Specify the output format for non-interactive mode. Only applies when used with --prompt.Short form: -fSupported formats:
FormatDescriptionExample
textPlain text output (default)The answer is...
jsonResponse wrapped in JSON object{"response": "The answer is..."}
The JSON format is useful for:
  • Parsing responses programmatically
  • Integration with other tools
  • Structured data processing
  • API-like usage
# Text output (default)
opencode -p "Explain context in Go" -f text

# JSON output
opencode -p "Explain context in Go" -f json
$ opencode -p "What is Go?" -f text
Go is a statically typed, compiled programming language designed at Google...
--quiet
flag
default:"false"
Hide the spinner animation in non-interactive mode. Only applies when used with --prompt.Short form: -qBy default, OpenCode displays a spinner while processing your prompt.

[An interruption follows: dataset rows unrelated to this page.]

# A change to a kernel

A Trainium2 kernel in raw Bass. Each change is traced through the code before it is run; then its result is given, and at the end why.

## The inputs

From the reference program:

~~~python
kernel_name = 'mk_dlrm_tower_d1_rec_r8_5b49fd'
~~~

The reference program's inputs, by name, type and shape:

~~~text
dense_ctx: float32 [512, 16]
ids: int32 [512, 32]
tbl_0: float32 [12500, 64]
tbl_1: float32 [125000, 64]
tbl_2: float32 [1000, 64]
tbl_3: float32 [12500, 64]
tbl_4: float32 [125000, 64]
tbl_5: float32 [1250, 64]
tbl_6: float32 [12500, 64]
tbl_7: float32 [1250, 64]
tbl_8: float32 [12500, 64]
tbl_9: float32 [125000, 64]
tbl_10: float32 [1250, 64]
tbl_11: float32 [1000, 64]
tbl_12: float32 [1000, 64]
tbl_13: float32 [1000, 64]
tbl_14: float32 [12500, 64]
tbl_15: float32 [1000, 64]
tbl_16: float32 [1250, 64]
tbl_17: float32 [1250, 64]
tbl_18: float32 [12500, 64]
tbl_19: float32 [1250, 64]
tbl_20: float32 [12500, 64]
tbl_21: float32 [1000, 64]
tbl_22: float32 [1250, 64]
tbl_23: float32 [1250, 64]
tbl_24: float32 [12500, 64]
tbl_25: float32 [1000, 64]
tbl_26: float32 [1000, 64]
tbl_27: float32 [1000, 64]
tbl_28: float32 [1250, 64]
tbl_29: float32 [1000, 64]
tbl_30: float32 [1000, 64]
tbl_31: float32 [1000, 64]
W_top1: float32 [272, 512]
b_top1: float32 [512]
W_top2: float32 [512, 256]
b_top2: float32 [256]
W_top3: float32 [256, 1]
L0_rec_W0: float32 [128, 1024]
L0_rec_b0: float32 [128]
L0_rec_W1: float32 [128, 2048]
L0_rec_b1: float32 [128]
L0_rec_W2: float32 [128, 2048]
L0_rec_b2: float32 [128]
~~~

Use this flag to suppress the spinner when:
  • Running from scripts
  • Piping output to other commands
  • Using in automated workflows
  • Logging output to files
  • The spinner interferes with other terminal output
# With spinner (default)
opencode -p "Explain Go"

# Without spinner
opencode -p "Explain Go" --quiet
opencode -p "Explain Go" -q
Combine with --output-format json for clean, parseable output:
opencode -p "List Go features" -f json -q | jq '.response'

Flag combinations

Flags can be combined to achieve different behaviors:
# Launch TUI with debug logging
opencode -d

Flag precedence

When multiple configuration sources are present, OpenCode follows this precedence order:
  1. Command-line flags (highest priority)
  2. Environment variables
  3. Local config file (.opencode.json in working directory)
  4. Global config file (~/.opencode.json or ~/.config/opencode/.opencode.json)
  5. Default values (lowest priority)
For example, if debug is set in both the config file and via the -d flag, the flag takes precedence.

Boolean flags

Boolean flags like --debug, --quiet, and --help can be specified in multiple ways:
# These are equivalent
opencode --debug
opencode --debug=true
opencode -d

# Explicitly disable (rarely needed)
opencode --debug=false

Common patterns

Development workflow

# Start debugging in a project
opencode -d -c ~/my-project

Scripting

#!/bin/bash
# Script to get code review

project_dir="$1"
file_path="$2"

response=$(opencode -c "$project_dir" \
  -p "Review the code in $file_path for potential issues" \
  -f json -q)

echo "$response" | jq -r '.response'

CI/CD integration

# Use in GitHub Actions or other CI
opencode -p "Analyze test coverage" -f json -q > report.json

Quick queries

# Fast answers without launching TUI
alias ask='opencode -p'
ask "How do I use channels in Go?"

Tips

Use short forms for faster typing: -d instead of --debug, -p instead of --prompt, etc.
Combine with shell features: Use command substitution, pipes, and redirection:
opencode -p "$(cat prompt.txt)" -f json | jq
The --output-format and --quiet flags only apply in non-interactive mode (when using --prompt). They are ignored in interactive mode.